The noble little vessel was reluctant to leave any of her freight in so desolate a place, in such frail boats as the Rushtons seemed, and in the calm between the thunder squalls, several times turned towards them, as they energetically pushed up the river’s mouth, and seemed to call them back as she heavily flapped her white sails. They kept steadily on, however, while the Julia, bowing to a power stronger than herself, and to a fresh puff from the rapidly rising thunder heads, speedily reached North West River.
North West River is a sportsman’s paradise. Here we found the only real summer weather of the trip, the thermometer reaching 76 deg. F. on two days in succession, and thunder storms occurring regularly every afternoon. Our gunners and fishermen were tempted off on a long trip. One party planning to be away two or three days, but returning the following morning, reported tracks and sounds of large animals. They said the rain induced them to return so soon.

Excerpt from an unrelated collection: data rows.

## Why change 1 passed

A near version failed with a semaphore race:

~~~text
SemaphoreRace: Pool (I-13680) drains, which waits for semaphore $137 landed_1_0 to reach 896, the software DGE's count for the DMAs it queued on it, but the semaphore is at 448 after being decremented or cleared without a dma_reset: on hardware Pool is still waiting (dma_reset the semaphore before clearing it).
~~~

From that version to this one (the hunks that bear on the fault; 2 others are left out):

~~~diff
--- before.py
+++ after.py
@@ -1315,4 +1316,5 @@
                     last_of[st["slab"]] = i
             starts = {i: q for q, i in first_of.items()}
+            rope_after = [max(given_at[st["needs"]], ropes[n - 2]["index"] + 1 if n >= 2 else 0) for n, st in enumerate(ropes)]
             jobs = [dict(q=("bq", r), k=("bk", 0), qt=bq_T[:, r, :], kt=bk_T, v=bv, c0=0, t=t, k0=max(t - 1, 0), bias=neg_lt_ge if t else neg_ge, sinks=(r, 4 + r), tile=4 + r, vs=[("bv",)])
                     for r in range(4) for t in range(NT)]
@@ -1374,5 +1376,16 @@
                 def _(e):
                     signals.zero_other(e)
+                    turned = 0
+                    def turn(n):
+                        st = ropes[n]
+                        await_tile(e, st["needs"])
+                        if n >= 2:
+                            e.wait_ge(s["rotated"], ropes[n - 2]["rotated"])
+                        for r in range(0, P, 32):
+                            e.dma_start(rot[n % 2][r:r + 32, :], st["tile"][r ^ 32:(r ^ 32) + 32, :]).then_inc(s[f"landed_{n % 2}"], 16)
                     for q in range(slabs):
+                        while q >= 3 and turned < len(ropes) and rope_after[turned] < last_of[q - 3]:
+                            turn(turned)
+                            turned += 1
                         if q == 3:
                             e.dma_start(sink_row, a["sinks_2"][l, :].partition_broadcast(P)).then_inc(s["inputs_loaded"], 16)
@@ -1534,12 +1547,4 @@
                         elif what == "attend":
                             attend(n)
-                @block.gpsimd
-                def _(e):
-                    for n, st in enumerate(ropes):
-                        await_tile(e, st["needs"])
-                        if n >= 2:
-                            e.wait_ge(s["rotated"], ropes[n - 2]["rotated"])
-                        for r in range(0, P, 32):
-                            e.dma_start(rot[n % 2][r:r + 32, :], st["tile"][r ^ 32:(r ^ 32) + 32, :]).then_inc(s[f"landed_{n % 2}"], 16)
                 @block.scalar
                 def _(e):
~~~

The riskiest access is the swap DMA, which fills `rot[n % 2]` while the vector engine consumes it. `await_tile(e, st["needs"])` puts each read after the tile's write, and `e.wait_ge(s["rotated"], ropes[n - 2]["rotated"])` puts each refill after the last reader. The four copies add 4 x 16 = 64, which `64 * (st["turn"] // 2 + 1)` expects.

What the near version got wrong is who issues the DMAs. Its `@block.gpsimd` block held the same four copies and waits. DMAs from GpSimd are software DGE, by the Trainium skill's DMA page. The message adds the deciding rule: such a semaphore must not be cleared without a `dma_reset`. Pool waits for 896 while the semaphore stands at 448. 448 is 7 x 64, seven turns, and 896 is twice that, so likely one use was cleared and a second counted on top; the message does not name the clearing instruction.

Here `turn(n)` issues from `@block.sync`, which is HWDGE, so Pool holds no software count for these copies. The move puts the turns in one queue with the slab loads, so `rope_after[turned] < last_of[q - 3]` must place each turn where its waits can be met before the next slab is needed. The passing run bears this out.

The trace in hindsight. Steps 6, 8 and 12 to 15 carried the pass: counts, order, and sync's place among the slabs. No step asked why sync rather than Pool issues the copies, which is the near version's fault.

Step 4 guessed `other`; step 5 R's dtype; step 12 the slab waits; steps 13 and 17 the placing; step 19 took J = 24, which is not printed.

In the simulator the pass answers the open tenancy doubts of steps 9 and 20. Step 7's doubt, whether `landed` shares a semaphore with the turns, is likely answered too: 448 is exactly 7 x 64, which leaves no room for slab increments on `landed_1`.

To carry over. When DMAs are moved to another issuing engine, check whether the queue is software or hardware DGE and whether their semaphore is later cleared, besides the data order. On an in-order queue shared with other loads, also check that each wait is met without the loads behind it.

[Montagnais Indians] Here we found a camp of Montagnais Indians, bringing the winter’s spoils of furs to trade at the post for flour and powder, and the other articles of civilization that they are slowly learning to use. They loaf on their supplies during the summer, hunting only enough to furnish themselves with meat, and then starve during the winter if game happens to be scarce. Measurements were made of some twenty-five of this branch of the Kree tribe, hitherto unknown to anthropometric science, and a full collection of household utensils peculiar to their tribe was procured. Several of the Nascopee tribe were with them, the two inter-marrying freely, and were also measured. The latter are not such magnificent specimens of physical development as the Montagnais, but their tribe is more numerous and seems, if anything, better adapted to thrive in Labrador than their more attractive brothers.
The only remains of their picturesque national costume that we saw, was the cap. The women wore a curious knot of hair, about the size of a small egg, over each ear, while the men wore their hair cut off straight around, a few inches above the shoulders.
In point of personal cleanliness, these people equal any aborigines we have seen, though their camp exhibited that supreme contempt for sanitation that characterizes every village except the Hudson Bay Co.’s posts on the Labrador coast, whether of Indians, Esquimaux or “planters,” as the white and half-breed settlers are called.
Some curious scenes were enacted while the professor was trading for his desired ethnological material. With inexhaustible patience and imperturbable countenance, he sat on a log, surrounded by yelping dogs, and by children and papooses of more or less tender ages and scanty raiment, playing on ten cent harmonicas that had for a time served as a staple of trade, struggling with the dogs and with their equally excited mothers and sisters for a sight of the wonderful basket from whose apparently inexhaustible depths came forth yet more harmonicas, sets of celluloid jewelry, knives, combs, fish-hooks, needles, etc., ad infinitum. The men, whose gravity equalled the delight of the women and children, held themselves somewhat aloof, seldom deigning to enter the circle about the magic basket, and making their trades in a very dignified and careless fashion.